Das Grundstück an der Parade gehört dem Erzbistum Hamburg, das Marien-Krankenhaus pachtet es. Darauf steht bereits das jetzige Krankenhaus. Es hat etwa 8500 Quadratmeter Bruttogeschossfläche. Hinzu kommt noch einmal die Hälfte der Fläche – etwa 4800 Quadratmeter. Angeordnet sind die Häuser des jetzigen Marienkrankenhauses in einer U-Form – mit der Öffnung Richtung Dom.

Geplant ist der Bau von drei weiteren Gebäuden. Es ist vorgesehen, das jetzige Haus an der Parade zu verlängern. Dort soll es einen kleinen Übergang geben und dann einen langen Neubau. Der liegt etwas zurückgesetzt von der Straße, so dass der Blick auf den Dom offener wird und nicht verstellt ist. Daran schließt sich ein Quergebäude an mit der Front zum Dom, dahinter steht ein drittes Haus.

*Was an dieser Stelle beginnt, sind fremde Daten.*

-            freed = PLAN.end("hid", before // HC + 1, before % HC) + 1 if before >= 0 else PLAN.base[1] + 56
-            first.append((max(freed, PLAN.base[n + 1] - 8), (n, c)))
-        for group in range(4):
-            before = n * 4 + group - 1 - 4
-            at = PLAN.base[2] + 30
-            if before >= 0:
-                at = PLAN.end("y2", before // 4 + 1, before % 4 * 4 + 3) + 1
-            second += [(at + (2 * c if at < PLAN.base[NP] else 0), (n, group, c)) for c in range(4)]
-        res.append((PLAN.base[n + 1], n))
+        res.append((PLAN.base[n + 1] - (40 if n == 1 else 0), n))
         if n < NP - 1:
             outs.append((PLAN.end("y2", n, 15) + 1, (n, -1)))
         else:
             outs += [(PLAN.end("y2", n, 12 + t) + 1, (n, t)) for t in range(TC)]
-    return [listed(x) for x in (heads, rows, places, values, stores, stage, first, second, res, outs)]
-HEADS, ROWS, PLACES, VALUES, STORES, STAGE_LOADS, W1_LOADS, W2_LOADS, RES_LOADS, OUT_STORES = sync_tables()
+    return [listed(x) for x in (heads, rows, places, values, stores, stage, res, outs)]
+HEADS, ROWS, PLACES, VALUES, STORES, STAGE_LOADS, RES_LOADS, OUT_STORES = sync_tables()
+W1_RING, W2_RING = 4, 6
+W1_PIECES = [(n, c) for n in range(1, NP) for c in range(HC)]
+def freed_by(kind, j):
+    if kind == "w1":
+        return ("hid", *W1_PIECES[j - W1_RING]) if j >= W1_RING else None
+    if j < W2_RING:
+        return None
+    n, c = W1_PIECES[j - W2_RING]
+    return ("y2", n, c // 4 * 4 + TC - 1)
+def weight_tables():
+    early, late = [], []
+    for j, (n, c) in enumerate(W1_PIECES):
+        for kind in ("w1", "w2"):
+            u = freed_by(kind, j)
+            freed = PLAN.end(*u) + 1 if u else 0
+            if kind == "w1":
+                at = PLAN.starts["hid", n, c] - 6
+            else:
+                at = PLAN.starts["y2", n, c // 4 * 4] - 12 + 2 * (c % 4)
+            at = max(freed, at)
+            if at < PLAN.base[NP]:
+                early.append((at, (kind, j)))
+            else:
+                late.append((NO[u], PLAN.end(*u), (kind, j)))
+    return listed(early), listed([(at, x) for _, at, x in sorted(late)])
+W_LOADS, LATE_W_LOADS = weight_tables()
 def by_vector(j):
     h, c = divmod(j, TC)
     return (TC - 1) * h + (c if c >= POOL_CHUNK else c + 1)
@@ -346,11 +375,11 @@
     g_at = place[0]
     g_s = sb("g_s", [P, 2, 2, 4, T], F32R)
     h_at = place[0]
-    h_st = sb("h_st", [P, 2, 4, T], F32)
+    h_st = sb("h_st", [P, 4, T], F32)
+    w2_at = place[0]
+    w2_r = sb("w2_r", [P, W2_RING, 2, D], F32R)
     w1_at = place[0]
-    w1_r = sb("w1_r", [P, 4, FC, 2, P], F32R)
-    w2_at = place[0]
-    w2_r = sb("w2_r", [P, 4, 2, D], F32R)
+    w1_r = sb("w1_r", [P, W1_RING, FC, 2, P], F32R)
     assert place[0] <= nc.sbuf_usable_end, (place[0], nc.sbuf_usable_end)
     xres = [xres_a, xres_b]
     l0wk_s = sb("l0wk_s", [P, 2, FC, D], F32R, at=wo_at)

Alle Gebäude sind miteinander verbunden. Das jetzige Marien-Krankenhaus zählt vier Geschosse plus Dach. Auch die neuen Gebäude haben vier Geschosse und ein Satteldach ohne Fenster. Das quergestellte Haus in Richtung Dom zählt sogar nur drei Geschosse. Zudem ist die Dachkante bei den neuen Häusern ein wenig niedriger als bei den jetzigen Gebäuden.

Im Marien-Krankenhaus soll vor allem die Geburtshilfe ausgebaut werden, die der Schwerpunkt der Klinik ist. So ist ein neuer Kreißsaal geplant. Damit würde die Zahl auf fünf Säle wachsen. Zudem sollen Stationen vergrößert werden. Vorgesehen ist ebenfalls die Erneuerung der sechs OP-Säle und der Sterilisation. Das Marien-Krankenhaus ist ein Belegkrankenhaus. Dort operieren Ärzte mit eigener Praxis. Daher will Krüger auch ein neues Ärztehaus, in denen diese Doktoren dann ihre eigene Praxis unterbringen können. „Wir suchen noch Belegärzte“, sagt Krüger. Aus dem ehemaligen C&A-Gebäude an der Mühlenstraße soll ebenfalls ein Ärztehaus werden. Es ist sogar ein Verbindungsgang zum Marien-Krankenhaus geplant. Aus Krügers Sicht schließen sich die beiden Ärztehäuser nicht aus. „Vielleicht wird es dann verschiedene Schwerpunkte geben.“

In Zahlen

7839 Fälle wurden im Marienkrankenhaus 2016 behandelt. 1605 Geburten zählten die Ärzte. Das Krankenhaus hat 200 Mitarbeiter und 125 aufgestellte Betten. Es arbeitet mit 53 Belegärzten und anderen Partnern wie dem Schlafmedizin Zentrum Lübeck zusammen. Die Klinik gilt als traditionsreiches, christlich geprägtes Belegkrankenhaus. Es wurde 1888 an der Parade eröffnet, Ordensschwestern der Heiligen Elisabeth versorgten die Kranken.